## [Aim of the exercise]
Reproduce each line of the entries that carries "between".

## [Supplied data]

'''

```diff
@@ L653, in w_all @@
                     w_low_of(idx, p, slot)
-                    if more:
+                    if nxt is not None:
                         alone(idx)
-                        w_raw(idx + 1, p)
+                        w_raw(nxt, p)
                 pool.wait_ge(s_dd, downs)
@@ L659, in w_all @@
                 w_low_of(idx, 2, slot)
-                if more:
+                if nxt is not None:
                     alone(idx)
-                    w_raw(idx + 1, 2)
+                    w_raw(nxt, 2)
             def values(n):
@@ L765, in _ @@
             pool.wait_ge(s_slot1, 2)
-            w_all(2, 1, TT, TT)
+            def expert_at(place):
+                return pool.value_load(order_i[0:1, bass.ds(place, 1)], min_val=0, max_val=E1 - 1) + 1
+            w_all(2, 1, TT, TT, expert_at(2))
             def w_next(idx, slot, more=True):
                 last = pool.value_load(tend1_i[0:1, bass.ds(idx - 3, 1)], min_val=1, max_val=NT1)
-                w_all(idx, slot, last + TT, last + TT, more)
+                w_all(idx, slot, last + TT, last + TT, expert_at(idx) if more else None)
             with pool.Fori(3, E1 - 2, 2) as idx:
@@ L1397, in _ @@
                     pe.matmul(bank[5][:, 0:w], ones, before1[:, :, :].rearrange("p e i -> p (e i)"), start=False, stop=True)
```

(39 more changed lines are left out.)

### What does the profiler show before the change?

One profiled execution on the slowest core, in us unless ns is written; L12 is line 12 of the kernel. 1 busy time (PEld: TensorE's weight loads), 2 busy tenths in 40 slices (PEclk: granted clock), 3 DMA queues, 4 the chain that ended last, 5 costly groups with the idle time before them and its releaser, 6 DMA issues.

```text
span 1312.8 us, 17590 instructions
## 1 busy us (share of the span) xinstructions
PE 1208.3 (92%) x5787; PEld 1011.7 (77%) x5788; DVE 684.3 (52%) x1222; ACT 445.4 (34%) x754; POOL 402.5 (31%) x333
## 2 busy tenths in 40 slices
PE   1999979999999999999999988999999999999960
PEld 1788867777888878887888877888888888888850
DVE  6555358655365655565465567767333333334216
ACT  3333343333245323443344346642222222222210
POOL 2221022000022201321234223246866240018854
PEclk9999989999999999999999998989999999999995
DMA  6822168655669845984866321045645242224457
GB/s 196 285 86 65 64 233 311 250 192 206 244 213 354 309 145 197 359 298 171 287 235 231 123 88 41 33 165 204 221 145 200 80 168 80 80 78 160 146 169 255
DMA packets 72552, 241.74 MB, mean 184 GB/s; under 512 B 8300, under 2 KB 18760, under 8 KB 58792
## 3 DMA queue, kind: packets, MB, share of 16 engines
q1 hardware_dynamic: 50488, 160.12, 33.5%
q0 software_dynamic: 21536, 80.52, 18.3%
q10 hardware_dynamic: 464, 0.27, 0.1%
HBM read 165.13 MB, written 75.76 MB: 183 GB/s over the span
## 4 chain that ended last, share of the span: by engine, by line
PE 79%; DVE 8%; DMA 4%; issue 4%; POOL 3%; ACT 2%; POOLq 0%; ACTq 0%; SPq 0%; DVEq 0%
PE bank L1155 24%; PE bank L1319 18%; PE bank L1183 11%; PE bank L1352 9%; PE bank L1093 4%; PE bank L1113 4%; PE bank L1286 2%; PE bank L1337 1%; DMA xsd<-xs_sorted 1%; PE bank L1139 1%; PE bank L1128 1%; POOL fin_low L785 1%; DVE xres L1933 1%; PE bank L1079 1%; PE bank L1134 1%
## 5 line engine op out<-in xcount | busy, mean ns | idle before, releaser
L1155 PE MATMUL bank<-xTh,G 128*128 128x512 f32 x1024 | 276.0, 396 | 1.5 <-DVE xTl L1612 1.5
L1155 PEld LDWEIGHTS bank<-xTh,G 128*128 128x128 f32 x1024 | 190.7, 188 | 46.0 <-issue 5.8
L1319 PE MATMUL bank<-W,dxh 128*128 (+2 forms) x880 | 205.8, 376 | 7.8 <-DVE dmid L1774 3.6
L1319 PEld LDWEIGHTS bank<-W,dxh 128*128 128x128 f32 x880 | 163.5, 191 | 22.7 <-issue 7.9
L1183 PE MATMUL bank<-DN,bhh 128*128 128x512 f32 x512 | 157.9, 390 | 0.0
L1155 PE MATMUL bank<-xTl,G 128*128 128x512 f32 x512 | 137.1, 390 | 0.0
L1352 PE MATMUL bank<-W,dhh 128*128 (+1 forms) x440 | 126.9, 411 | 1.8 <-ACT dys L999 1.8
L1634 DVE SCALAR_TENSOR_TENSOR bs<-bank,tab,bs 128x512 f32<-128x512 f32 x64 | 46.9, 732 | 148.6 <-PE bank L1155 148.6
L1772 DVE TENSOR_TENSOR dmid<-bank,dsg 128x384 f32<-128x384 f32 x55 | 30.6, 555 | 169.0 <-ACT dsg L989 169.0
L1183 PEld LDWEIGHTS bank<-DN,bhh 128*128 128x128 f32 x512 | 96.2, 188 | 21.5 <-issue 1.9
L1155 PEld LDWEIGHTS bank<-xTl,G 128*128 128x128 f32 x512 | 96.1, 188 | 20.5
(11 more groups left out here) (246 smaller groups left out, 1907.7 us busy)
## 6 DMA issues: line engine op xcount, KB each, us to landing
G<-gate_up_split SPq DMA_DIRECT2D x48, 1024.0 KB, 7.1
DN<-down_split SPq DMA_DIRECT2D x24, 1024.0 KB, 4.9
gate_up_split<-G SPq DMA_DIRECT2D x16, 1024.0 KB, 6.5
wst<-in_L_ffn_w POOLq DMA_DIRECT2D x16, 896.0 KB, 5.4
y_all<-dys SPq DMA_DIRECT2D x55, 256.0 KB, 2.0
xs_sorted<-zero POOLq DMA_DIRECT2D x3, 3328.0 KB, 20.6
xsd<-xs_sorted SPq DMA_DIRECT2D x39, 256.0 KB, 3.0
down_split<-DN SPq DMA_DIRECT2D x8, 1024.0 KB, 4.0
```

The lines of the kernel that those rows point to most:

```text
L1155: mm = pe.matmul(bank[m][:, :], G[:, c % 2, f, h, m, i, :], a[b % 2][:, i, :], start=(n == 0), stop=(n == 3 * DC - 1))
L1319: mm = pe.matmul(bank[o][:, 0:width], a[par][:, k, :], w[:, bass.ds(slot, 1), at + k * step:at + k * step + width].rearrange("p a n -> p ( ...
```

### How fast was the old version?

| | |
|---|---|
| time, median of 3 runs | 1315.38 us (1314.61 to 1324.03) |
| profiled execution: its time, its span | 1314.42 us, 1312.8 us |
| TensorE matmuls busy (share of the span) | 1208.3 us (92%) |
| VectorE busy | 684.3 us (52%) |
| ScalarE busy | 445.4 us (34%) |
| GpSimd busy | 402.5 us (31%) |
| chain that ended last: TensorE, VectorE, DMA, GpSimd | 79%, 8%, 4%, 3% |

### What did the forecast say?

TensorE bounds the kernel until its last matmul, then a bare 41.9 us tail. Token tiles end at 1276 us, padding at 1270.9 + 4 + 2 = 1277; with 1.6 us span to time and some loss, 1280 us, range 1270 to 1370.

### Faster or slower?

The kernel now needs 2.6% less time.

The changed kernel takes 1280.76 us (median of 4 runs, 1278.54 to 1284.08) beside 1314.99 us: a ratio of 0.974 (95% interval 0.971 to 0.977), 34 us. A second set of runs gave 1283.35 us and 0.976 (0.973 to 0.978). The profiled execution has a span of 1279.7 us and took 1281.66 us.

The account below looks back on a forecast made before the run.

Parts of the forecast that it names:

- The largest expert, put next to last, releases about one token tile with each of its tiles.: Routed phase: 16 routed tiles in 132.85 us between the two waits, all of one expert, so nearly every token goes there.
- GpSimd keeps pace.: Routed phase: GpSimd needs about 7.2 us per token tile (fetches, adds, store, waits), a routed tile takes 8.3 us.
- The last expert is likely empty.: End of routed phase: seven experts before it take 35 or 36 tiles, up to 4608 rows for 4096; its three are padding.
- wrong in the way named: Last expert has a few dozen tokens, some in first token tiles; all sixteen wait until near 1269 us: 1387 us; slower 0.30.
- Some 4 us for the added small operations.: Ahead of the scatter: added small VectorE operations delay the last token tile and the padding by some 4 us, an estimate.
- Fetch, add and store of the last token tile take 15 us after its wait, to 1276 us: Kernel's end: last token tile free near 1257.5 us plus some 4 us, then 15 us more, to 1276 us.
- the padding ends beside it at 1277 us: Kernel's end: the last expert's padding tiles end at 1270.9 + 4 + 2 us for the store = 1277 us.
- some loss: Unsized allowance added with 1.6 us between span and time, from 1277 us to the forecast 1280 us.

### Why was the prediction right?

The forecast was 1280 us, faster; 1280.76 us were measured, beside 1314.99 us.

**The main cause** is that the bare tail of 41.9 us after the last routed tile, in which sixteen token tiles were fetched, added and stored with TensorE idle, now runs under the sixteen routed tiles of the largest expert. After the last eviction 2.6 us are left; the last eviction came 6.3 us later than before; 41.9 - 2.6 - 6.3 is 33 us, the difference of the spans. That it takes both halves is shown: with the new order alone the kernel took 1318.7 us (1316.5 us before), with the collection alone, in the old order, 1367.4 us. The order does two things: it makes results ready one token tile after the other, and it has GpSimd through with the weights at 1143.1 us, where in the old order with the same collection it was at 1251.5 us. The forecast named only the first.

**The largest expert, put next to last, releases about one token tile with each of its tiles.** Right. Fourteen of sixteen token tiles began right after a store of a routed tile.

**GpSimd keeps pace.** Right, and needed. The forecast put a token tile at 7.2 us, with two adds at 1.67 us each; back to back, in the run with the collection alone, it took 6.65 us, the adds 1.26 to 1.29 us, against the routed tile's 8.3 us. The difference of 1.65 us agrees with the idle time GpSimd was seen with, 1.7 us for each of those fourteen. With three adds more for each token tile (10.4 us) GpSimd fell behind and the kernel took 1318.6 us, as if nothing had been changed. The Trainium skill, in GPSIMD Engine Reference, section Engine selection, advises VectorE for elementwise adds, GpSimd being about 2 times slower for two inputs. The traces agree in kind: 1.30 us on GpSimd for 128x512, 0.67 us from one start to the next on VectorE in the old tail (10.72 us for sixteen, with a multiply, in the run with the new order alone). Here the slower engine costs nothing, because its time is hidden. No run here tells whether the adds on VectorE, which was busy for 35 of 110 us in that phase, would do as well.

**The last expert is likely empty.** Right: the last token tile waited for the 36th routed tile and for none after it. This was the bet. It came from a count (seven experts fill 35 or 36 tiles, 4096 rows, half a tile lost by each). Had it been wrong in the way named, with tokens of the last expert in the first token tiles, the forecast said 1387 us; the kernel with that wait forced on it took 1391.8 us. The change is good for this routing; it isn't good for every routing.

'''

## [Answer to the problem]
- The largest expert, put next to last, releases about one token tile with each of its tiles.: Routed phase: 16 routed tiles in 132.85 us between the two waits, all of one expert, so nearly every token goes there.
- some loss: Unsized allowance added with 1.6 us between span and time, from 1277 us to the forecast 1280 us.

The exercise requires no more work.